Exploring Black Holes: Introduction to General Relativity

It has been 85 years since Einstein's formulation of general relativity. In that time, the theory has been extensively tested in its weak-field limit in the Solar System. The prediction of gravitational waves has also been dramatically confirmed by the orbital decay of the binary pulsar 1913+16. General relativity is crucial to understanding the astrophysics of black holes, neutron stars, gravitational lenses, and the expansion of the universe. It has even found practical applications: The global positioning system would fail very quickly if it did not take into account general relativistic corrections.
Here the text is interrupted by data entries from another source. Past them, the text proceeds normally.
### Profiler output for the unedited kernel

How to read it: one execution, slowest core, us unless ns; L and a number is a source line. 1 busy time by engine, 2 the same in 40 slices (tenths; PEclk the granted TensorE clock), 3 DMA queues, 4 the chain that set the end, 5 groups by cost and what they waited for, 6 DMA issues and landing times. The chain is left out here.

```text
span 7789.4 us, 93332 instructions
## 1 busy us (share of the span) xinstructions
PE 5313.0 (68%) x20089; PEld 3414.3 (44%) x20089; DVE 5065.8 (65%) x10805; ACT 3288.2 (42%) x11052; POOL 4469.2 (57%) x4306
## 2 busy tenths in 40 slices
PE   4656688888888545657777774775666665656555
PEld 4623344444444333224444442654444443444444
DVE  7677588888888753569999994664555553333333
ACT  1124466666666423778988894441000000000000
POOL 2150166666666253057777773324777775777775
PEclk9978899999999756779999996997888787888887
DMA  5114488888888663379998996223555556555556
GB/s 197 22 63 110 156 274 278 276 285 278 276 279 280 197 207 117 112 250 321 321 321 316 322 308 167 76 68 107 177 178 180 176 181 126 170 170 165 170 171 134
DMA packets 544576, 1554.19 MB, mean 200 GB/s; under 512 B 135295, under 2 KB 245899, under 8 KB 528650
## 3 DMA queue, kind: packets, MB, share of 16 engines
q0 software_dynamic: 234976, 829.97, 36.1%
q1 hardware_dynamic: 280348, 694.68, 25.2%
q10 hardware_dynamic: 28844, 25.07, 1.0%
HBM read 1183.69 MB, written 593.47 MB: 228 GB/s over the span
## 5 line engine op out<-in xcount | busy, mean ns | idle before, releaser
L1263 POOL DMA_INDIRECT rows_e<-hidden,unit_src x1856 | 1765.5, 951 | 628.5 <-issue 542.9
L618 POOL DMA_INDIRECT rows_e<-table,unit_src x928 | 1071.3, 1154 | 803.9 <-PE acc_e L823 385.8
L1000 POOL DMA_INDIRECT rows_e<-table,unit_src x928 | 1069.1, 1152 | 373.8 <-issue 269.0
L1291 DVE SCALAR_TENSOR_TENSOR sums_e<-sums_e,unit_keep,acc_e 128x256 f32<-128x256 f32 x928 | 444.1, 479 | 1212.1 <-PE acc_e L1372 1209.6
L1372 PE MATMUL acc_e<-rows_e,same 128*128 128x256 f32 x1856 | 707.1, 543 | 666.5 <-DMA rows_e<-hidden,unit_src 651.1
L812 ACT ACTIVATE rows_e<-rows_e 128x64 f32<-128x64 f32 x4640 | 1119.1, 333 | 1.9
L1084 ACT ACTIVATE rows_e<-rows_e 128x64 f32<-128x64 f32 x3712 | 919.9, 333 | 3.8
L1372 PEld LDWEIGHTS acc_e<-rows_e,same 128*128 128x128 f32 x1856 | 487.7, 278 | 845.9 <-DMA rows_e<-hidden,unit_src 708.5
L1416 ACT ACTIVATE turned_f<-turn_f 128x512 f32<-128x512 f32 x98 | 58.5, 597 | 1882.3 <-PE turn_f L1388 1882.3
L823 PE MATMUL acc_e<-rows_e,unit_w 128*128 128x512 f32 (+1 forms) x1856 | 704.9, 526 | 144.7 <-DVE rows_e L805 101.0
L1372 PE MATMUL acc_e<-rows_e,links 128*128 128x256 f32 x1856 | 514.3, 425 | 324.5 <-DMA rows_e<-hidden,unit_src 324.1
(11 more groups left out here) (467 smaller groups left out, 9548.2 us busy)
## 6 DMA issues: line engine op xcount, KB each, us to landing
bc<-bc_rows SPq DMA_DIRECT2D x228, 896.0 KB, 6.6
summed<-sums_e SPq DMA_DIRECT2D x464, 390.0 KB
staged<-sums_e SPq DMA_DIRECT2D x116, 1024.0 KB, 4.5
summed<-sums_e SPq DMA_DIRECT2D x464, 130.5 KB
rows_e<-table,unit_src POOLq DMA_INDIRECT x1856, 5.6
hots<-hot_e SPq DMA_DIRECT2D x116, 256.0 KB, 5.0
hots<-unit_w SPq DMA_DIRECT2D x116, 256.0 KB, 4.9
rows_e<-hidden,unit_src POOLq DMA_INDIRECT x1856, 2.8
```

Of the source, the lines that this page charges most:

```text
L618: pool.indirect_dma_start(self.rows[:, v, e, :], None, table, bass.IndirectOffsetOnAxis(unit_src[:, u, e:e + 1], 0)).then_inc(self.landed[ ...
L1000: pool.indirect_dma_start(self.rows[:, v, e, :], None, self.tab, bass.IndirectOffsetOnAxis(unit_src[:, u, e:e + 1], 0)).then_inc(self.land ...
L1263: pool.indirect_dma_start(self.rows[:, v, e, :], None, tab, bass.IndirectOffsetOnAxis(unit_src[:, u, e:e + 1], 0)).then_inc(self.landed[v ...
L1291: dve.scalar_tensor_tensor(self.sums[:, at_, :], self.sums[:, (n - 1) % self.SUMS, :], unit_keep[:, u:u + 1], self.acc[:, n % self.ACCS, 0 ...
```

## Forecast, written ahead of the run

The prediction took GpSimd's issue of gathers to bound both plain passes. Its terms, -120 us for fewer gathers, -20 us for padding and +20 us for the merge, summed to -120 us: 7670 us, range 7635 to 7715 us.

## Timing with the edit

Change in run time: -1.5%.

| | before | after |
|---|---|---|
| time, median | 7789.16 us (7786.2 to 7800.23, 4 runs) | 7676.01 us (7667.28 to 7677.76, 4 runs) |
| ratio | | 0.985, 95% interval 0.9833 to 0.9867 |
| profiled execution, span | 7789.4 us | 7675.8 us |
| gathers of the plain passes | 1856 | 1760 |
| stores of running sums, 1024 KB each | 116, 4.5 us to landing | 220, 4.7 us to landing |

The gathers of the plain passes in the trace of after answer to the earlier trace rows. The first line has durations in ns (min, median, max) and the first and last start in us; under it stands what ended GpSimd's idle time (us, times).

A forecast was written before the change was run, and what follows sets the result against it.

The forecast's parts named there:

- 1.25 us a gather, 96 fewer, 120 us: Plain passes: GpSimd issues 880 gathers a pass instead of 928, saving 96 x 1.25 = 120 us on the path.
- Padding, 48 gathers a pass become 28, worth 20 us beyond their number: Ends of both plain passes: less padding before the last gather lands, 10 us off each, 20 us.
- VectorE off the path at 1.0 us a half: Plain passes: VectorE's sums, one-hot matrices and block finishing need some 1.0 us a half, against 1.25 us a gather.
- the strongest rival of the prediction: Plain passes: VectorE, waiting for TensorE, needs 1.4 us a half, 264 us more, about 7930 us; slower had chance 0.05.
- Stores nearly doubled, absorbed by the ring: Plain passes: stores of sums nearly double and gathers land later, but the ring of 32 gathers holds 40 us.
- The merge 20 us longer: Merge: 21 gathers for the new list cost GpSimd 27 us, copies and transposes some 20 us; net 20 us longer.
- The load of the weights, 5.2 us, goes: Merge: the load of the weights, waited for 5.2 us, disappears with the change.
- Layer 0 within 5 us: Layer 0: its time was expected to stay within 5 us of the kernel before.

General relativity also occupies a central place in modern physics. It is our best theory of the gravitational interaction, and provides a radical new view of what it means to be in an inertial frame of reference in the presence of gravity, which couples to all matter and energy. General relativity is also central to the effort to unify all the fundamental interactions of physics within a consistent and experimentally testable quantum theory of gravity. Finally, classical general relativity is on the brink of an experimental revolution, with the expected detection of gravitational waves by new generations of such ground-based observatories as LIGO (Laser Interferometer Gravitational Wave Observatory).
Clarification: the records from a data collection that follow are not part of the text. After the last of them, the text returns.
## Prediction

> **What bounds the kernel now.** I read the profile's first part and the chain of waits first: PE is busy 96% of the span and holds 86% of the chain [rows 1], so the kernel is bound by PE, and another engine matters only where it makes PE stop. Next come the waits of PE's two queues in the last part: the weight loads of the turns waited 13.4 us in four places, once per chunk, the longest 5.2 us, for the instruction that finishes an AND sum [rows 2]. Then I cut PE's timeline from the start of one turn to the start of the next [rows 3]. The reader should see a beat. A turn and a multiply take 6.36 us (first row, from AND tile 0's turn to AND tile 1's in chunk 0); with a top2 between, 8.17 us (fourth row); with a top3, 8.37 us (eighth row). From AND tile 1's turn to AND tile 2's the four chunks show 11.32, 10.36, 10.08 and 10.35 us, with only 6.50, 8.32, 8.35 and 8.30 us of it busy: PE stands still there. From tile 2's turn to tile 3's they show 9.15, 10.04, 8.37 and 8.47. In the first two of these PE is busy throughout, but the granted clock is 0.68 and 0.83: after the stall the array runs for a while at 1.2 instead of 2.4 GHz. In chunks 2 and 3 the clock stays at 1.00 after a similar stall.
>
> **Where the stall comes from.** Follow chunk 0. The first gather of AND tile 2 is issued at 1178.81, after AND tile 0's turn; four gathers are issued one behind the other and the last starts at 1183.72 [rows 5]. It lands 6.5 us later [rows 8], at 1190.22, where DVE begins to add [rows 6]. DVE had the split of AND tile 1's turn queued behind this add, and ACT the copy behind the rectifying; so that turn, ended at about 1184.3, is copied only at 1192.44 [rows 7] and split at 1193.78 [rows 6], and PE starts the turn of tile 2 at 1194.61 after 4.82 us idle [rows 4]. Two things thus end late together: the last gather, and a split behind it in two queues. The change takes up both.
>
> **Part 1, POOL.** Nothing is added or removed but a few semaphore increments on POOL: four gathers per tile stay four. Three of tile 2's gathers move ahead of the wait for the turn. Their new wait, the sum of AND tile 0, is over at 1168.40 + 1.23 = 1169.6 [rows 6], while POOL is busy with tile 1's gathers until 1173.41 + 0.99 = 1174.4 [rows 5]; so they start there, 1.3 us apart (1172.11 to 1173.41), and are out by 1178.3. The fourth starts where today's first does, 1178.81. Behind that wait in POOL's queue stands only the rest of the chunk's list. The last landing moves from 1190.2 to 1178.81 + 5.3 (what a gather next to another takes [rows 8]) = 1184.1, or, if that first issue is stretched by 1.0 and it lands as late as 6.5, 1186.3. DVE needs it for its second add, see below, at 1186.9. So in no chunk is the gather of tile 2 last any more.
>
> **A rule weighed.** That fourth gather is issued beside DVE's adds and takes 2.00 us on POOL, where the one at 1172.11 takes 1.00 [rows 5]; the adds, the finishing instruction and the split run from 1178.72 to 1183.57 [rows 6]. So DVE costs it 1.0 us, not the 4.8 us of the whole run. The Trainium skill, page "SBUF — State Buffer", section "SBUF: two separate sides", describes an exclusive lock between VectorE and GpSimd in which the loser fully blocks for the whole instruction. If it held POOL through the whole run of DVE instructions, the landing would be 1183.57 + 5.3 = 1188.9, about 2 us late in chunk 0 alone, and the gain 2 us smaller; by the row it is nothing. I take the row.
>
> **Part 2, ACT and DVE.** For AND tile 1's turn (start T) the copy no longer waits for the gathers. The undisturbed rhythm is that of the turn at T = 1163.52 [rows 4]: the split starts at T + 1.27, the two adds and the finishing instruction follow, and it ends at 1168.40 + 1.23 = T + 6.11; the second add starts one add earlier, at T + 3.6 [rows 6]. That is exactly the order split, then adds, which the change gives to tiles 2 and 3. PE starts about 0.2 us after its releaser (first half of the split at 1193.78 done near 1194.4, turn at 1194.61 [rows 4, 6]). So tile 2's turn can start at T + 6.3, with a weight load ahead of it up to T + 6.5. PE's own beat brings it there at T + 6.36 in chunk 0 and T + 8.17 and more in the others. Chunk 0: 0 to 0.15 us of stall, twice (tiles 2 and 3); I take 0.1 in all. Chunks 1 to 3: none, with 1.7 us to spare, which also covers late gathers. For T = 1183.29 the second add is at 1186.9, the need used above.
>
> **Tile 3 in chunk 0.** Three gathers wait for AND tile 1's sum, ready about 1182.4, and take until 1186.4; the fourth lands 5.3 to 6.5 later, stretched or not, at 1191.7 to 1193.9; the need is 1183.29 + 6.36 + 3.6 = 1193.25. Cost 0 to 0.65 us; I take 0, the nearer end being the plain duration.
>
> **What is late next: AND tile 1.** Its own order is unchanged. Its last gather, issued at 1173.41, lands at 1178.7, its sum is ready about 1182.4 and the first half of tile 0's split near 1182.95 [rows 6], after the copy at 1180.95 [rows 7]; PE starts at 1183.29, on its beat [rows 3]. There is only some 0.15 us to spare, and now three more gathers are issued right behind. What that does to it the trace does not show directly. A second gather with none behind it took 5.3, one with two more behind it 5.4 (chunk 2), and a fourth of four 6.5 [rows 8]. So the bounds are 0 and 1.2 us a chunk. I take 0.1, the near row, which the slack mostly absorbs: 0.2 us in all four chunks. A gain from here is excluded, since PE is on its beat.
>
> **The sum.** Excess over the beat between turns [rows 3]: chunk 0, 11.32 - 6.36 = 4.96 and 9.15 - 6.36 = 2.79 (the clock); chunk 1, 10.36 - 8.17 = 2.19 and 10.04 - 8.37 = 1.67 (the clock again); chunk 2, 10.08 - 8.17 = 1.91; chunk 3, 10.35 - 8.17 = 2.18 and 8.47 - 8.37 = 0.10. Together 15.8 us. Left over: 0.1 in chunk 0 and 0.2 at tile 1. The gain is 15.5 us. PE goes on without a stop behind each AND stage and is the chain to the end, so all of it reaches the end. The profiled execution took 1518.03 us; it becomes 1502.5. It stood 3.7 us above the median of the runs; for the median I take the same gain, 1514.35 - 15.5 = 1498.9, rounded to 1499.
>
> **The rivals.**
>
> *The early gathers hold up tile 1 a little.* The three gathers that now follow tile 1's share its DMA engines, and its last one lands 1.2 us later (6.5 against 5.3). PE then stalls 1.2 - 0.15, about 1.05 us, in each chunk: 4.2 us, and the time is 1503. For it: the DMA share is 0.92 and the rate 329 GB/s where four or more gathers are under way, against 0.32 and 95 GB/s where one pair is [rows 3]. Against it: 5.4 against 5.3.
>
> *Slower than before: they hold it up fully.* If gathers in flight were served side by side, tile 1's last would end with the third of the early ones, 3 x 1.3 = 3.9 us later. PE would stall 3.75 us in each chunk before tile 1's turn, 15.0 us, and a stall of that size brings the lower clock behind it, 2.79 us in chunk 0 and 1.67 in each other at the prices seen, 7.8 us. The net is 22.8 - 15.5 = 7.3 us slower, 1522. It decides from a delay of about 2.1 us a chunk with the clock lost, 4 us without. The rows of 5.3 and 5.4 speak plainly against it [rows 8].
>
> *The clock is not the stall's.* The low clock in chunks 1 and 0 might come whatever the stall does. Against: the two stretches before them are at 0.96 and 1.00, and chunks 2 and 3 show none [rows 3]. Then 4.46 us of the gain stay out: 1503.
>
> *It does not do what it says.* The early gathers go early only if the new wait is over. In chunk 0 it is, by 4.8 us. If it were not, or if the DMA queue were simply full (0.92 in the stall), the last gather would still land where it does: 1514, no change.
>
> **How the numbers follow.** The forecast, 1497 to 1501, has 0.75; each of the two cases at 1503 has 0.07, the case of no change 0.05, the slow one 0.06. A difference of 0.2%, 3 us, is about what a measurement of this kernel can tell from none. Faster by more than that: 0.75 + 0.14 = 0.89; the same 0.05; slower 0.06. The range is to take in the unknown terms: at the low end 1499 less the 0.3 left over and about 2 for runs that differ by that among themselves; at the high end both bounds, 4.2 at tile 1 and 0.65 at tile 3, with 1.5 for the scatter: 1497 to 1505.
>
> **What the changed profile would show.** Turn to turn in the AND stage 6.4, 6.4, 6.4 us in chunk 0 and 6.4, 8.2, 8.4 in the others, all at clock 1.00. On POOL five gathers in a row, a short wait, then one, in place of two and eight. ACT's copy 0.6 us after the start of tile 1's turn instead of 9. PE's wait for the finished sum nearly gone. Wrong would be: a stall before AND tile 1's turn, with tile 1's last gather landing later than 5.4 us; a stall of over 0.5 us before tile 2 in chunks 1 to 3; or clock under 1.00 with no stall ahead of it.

Nonetheless, there is no sign of general relativity in the core undergraduate physics curricula of most colleges and universities, apart from the trivial (and highly misleading) derivation of the Schwarzschild radius from Newtonian escape velocity arguments. What a shame, especially when students are generally filled with a tremendous desire to learn about such exotic objects as black holes! The likely reason for this gap in the curriculum is that the mathematics is considered to be too daunting. However, books are coming on the market, that succeed in explaining relativistic gravity correctly and with a minimum of math.
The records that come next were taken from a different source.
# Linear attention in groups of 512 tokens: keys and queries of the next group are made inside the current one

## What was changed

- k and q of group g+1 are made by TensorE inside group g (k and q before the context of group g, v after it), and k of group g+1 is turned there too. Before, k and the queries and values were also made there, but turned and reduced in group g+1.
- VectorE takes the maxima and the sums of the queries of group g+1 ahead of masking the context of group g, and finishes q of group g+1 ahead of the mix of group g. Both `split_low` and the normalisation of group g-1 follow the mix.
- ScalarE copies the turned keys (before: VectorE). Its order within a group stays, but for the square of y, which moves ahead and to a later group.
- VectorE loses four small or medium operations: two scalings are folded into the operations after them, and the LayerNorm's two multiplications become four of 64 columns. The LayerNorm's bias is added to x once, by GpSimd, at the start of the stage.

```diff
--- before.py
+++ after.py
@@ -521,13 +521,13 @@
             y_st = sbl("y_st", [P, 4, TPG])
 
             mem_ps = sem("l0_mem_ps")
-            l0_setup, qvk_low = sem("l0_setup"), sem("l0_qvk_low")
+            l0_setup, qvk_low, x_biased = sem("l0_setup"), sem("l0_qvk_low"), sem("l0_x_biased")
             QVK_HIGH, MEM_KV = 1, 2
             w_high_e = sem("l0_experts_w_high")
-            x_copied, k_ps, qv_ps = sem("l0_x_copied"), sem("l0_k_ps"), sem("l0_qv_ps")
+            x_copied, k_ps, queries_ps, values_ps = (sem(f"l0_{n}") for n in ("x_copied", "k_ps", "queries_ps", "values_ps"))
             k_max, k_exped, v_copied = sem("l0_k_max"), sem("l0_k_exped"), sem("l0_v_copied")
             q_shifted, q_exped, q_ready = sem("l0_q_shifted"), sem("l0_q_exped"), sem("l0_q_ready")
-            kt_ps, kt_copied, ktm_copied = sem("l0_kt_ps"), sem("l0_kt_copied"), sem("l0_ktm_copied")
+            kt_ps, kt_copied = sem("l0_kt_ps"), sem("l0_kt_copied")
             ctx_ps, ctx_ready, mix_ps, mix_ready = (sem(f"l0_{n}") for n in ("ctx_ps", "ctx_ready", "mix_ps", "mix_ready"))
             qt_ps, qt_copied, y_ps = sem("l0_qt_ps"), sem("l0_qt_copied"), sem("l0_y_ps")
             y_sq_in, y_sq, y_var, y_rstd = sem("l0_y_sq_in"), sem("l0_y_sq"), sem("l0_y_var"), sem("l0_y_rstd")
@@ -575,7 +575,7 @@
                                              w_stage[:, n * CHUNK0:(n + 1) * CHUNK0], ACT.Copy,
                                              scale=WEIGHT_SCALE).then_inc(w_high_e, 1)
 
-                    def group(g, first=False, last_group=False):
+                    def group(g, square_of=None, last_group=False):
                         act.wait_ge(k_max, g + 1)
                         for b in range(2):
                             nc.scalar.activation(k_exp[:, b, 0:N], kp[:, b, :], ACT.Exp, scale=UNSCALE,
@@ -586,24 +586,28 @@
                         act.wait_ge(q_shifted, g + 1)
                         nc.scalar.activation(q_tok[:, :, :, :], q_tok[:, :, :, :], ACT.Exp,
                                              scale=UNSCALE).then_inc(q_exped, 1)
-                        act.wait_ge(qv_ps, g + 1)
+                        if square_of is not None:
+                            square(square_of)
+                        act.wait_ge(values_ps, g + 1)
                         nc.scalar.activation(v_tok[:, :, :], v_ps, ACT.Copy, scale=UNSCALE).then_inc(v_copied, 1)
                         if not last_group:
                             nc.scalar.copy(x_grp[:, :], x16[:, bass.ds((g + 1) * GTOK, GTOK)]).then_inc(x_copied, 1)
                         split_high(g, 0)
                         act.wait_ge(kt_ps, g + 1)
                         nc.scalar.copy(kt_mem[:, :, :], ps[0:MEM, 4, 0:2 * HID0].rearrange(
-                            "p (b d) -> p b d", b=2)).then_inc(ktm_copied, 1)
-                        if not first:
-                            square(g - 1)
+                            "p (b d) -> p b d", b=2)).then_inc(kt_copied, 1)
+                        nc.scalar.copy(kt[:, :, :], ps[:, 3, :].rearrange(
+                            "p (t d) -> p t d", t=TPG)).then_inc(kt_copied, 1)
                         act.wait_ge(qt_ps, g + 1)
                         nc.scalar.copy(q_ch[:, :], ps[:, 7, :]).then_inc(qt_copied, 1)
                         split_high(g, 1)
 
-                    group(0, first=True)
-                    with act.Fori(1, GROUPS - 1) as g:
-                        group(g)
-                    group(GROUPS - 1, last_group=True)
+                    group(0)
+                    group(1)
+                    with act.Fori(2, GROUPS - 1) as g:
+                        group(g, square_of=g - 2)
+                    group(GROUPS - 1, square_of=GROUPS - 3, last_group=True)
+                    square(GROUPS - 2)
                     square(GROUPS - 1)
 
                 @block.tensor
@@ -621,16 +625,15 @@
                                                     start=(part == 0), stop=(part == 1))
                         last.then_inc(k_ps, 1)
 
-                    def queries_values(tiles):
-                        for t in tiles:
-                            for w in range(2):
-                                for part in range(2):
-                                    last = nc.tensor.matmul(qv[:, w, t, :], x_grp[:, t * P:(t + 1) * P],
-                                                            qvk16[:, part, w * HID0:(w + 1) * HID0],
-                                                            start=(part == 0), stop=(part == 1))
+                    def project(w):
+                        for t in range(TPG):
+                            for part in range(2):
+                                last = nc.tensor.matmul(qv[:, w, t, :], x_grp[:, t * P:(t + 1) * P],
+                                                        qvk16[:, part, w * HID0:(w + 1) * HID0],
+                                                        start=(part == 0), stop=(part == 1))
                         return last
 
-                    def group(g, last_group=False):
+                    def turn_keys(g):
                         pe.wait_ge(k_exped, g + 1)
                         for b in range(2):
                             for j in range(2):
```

Exploring Black Holes, by Taylor and Wheeler, is a superb example. No tensors or differential forms here; not even any calculus of variations to derive geodesics! Instead, the book uses very basic differential and integral calculus to get at all the essential physics of black holes. Every physicist should be exposed to the ideas presented here at some time in his or her career.

As would be expected from these authors, the book is extremely well written, and the presentation is physical and intuitive. Common student questions and misconceptions are anticipated and addressed head-on in a series of dialogue formats sprinkled throughout the text. Technical jargon is almost entirely avoided. The importance of different classes of observers is emphasized, as are the ideas of extremal aging for geodesic motion and the fact that energy is a unified whole in general relativity. Taylor and Wheeler masterfully explain exactly what those coordinates in the metrics mean and how they are related to measurements by local observers.

This book should be accessible to physics majors in their sophomore year or later; by then they should have had some exposure to basic Newtonian mechanics and special relativity. Its organization provides considerable flexibility, making it suitable for use in courses of many kinds. The central material is presented in just five short chapters entitled "Speeding," "Curving," "Plunging," "Orbiting," and "Seeing." Interspersed among these chapters are seven "Project" chapters, which lead the student through various interesting applications, including gravitational lensing, rotating black holes, and an introduction to cosmological spacetimes.

This book is not intended to be a broad overview of general relativity. The Einstein equations are not presented or explained, nor is there any discussion of gravitational waves. The cosmology project chapter just scratches the surface of that important field. Such limited treatment is perhaps just as well, given the authors' stated philosophical objections to the recent observational evidence of accelerating expansion. To their credit, however, this is treated fairly in the text. The book also concentrates on the physics of black holes, not their astrophysics, so readers should not expect to find much on accretion disks, iron K-alpha lines, jets, or black hole mass/stellar velocity dispersion correlations.

As a textbook that really teaches the basic physics of black holes and focuses on that physics rather than on difficult mathematics, this book is right on the mark. I can only hope that Exploring Black Holes and similar books will equip us to modernize undergraduate physics curricula to include a discussion of general relativity, one of the truly revolutionary advances in 20th-century physics, an advance that is central to modern fundamental physics.